The Pied Piper in this case is the country’s richest and most powerful man, Bidzina Ivanishvili, and the park is his idiosyncratic creation. Ivanishvili has spent millions of his own dollars, overseen feats of logistical engineering and bulldozed over environmental activists’ protests to create this shrine to his passion: giant trees.
Now the park has finally opened, and Georgians have been flocking to check out the much-hyped arcadia.
On weekends, long and chaotic queues have been forming outside the site, formally known as the Shekvetili Dendrological Park, about an hour north of Batumi. Under the baking sun, police engage in shouting matches with drivers, who in their search for parking are bottling up traffic on the nation’s main East-West highway. Passing drivers making their way through the snarl honk and curse fiercely.
Pro-government television broadcasts have been stoking the craze, running reports about “yet another gift to the planet” from Ivanishvili, the chairman of the ruling Georgian Dream party. In the two weeks after its opening on July 15, the park reportedly received as many as 250,000 visitors.

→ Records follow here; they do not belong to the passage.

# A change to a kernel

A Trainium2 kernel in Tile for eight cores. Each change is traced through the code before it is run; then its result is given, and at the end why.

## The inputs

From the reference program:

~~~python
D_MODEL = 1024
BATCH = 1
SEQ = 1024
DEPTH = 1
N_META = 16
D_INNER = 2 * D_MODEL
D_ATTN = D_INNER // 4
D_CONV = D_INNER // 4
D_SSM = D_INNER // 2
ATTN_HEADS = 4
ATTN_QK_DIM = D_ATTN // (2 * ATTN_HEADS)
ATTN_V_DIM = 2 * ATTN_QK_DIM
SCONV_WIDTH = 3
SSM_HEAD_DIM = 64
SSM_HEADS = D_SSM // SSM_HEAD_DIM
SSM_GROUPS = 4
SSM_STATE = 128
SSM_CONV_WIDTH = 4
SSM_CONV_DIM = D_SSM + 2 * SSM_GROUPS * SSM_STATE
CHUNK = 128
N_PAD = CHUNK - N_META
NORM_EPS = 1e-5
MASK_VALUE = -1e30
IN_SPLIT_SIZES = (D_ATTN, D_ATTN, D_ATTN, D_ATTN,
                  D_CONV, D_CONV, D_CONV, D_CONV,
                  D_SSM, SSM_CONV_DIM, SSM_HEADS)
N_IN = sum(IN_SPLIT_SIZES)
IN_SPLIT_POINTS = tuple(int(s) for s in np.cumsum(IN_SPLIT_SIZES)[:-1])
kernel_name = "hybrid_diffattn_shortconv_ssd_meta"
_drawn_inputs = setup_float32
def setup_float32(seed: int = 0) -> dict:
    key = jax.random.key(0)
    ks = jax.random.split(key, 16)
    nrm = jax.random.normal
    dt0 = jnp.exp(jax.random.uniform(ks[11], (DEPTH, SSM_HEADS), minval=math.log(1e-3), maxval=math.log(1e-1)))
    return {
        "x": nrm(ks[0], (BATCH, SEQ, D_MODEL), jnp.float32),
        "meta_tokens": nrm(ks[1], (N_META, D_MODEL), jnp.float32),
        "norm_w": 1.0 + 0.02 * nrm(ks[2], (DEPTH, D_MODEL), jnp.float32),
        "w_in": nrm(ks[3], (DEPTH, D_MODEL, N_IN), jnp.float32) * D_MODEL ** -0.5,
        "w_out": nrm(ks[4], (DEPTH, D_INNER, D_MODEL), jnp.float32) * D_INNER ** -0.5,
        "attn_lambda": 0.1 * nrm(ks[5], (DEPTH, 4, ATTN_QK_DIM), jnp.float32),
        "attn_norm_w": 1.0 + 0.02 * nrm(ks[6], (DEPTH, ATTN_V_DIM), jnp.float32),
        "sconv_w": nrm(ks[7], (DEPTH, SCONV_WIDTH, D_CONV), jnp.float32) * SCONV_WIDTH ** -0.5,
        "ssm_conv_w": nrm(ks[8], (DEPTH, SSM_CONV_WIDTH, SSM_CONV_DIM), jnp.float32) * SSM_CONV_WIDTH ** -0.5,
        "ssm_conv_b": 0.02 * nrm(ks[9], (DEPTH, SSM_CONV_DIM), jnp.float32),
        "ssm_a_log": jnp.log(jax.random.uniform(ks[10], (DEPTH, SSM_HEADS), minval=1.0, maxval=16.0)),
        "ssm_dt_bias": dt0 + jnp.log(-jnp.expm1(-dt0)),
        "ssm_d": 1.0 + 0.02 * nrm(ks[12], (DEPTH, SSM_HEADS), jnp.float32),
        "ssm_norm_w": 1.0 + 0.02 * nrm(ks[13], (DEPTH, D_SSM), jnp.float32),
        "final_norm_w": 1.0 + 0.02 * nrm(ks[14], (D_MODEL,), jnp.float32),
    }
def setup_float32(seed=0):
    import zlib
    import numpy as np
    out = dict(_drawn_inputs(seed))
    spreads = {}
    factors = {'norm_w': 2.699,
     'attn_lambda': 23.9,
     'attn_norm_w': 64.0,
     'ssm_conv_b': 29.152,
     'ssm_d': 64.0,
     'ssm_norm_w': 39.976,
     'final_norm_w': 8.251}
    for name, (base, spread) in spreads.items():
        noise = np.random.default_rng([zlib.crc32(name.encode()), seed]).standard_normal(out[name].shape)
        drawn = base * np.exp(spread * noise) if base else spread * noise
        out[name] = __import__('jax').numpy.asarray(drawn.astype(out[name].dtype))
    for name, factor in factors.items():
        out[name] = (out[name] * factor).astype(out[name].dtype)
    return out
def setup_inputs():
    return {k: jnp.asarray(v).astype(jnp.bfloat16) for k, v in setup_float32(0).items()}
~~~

Inside, the opening scenes from Jurassic Park come to mind. Crowds pass through a sun-dappled alley, lined with bright green thujas, and emerge at a large, open-air aviary, encased in an electric fence and partly covered by nets. Giant pelicans stare on mistrustfully from behind the chain link while grey crowned cranes chase one another, shrieking angrily. The park’s avian pièce de résistance, a flamboyance of pink flamingos, can be seen at a distance, in the middle of a lake.

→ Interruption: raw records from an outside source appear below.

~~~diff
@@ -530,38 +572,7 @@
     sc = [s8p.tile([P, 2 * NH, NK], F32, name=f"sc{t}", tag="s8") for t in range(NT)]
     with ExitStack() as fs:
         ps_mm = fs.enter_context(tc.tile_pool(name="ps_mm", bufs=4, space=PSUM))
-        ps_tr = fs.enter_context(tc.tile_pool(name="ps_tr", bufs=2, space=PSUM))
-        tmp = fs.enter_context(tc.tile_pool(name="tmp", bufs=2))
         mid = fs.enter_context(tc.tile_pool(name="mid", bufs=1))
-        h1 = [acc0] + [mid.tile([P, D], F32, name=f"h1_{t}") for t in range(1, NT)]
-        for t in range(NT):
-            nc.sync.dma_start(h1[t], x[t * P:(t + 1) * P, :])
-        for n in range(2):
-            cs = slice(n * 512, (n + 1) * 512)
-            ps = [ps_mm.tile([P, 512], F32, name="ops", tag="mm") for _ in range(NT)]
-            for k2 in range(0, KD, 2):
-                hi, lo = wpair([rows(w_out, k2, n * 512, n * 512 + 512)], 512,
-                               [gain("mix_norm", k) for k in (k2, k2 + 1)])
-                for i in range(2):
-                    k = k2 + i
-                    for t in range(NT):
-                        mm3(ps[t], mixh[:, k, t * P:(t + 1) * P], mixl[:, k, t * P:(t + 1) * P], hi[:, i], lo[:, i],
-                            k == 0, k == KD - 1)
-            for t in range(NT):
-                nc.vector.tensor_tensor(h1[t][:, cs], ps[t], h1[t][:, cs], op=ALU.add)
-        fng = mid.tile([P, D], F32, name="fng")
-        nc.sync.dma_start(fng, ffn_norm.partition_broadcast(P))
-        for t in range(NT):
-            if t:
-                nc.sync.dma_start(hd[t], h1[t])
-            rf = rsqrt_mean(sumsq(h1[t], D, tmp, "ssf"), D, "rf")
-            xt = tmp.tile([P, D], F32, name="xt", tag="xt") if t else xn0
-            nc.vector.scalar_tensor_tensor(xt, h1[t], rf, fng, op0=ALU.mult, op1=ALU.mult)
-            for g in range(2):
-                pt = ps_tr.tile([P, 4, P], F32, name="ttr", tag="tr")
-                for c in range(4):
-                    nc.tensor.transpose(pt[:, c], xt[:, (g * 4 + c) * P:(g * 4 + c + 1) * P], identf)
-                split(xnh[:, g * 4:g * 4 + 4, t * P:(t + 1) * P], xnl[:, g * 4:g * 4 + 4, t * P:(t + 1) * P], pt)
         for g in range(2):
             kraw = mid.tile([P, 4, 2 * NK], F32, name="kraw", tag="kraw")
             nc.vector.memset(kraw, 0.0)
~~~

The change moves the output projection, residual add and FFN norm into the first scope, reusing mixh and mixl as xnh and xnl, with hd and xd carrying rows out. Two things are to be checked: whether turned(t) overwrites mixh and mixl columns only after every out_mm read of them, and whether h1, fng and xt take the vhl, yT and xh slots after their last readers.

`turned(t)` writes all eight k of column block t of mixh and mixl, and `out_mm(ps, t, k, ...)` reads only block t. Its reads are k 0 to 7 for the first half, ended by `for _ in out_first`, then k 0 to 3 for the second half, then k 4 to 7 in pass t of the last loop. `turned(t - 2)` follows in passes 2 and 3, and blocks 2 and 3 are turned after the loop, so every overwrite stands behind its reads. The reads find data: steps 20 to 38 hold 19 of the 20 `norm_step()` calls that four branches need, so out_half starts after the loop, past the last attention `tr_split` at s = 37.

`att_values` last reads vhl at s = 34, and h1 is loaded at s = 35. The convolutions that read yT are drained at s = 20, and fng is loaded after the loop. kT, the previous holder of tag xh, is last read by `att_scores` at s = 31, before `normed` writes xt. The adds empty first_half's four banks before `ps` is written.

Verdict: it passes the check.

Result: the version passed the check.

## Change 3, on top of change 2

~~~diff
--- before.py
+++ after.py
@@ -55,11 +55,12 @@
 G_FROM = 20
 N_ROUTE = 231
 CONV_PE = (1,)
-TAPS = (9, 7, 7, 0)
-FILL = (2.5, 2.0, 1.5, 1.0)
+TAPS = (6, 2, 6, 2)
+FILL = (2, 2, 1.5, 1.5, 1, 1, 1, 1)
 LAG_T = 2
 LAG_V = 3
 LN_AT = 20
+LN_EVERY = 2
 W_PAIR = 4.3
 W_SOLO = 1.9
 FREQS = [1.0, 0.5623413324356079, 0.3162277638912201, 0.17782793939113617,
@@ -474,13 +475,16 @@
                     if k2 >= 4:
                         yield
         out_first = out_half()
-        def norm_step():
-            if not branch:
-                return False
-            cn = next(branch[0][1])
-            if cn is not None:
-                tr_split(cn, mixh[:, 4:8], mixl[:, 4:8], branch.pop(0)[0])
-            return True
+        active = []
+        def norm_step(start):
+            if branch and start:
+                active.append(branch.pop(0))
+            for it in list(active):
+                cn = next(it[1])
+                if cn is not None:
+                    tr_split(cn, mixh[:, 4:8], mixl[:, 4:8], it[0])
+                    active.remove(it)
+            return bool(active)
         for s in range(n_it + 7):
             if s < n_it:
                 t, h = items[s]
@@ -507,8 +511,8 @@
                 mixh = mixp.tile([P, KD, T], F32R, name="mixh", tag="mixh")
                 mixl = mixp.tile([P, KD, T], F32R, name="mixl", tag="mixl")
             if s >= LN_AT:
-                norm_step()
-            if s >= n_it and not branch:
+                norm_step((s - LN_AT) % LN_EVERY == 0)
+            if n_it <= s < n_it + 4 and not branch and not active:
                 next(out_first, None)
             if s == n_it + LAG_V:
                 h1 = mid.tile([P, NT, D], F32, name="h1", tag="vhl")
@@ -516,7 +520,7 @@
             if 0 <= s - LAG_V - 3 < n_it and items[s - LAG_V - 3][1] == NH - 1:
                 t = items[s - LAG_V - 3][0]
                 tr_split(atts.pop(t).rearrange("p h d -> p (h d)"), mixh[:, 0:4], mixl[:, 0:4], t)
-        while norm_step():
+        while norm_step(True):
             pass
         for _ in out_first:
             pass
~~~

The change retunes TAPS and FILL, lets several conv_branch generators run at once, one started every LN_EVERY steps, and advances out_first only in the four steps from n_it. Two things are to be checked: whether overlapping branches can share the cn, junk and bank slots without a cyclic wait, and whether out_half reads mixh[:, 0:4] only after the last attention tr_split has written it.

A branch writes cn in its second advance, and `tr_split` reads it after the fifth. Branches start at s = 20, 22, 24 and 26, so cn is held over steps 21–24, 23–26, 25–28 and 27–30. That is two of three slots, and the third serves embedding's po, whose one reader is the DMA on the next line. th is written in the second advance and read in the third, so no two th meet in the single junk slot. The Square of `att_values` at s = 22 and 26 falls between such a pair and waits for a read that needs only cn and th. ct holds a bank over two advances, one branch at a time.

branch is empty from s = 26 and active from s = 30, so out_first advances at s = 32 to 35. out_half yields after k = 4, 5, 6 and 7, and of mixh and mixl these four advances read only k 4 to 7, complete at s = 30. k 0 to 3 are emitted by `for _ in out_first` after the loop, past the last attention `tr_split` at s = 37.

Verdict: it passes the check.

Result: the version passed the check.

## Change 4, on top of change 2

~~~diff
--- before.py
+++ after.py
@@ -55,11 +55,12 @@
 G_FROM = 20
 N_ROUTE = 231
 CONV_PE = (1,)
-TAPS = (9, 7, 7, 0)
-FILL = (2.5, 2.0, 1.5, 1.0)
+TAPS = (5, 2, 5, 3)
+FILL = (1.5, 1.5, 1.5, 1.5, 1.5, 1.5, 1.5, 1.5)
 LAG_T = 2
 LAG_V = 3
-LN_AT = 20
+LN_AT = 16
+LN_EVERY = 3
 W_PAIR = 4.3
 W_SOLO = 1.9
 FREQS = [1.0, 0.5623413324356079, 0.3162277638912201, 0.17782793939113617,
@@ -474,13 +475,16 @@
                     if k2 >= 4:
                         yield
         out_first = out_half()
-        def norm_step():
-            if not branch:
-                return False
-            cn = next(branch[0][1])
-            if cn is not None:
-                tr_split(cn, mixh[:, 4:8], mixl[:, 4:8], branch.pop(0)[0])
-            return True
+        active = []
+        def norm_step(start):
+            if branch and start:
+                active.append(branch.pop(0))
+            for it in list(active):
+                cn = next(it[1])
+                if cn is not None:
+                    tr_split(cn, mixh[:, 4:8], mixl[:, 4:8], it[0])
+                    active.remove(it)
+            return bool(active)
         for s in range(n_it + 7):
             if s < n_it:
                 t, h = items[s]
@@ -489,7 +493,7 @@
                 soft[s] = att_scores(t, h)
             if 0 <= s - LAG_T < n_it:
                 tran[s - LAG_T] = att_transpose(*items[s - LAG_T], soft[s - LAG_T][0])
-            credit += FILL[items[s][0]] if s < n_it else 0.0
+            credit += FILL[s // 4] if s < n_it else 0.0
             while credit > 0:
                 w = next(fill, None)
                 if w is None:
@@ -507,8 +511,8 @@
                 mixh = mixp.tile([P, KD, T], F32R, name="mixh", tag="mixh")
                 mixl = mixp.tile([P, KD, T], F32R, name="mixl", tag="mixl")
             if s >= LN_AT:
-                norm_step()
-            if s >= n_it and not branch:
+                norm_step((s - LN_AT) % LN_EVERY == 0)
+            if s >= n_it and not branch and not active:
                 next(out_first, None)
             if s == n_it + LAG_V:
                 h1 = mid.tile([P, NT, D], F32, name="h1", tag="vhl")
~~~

The park has quickly emerged as the top Instagram spot for locals. Young women in cocktail dresses pose: lips pouted, hair to one side, one knee cocked. Couples snap selfies hugging in the bamboo groves, and children demand to be photographed with the lemurs and parrots.
The raison d'être giant trees are held in place with massive ropes, as if to prevent them from escaping. Guards shoo people away from the trees and off the lawns, herding the unruly crowds back on to the walkways. “It’s so Ray Bradbury: Don’t step off the path or something terrible happens,” one visitor joked.
“I felt like I sold a family member”
On a recent visit by Eurasianet, two children went running up to one tree with glossy, myrtle green leaves. “Daddy, daddy, we found it!” they shouted. Their parents went up for a closer inspection. “No, ours was much larger,” the mother concluded.
“Ivanishvili took our tree and we are trying to find it,” the father, a portly, kind-eyed 40-something told Eurasianet. He identified himself as Gocha, but declined to give his real name or the name of his village, saying that he feared jeopardizing the terms of the agreement he had signed with Ivanishvili’s people for selling a centennial magnolia from his yard for the park.
His two kids ran ahead, continuing their search. Gocha trailed behind, sweating profusely. Like many men at the park, he had his shirt rolled up to expose his belly in an effort to beat the heat. “My great grandfather planted that magnolia and I sold it for cash. What kind of a man am I after this?“ Gocha asked with a guilty smile. “But I did it for them, to buy them clothes and textbooks,” he added pointing at his kids. “I had to fix the roof and she wanted a new laundry machine,” he said, pointing at his wife.
“As always, everything is my fault,” the wife retorted. She plodded ahead in a red floral dress holding a toddler, occasionally turning around to warn her husband to not share too much information with a journalist: “If you keep on blabbering, they will take it all back and we won’t have the money or the tree.”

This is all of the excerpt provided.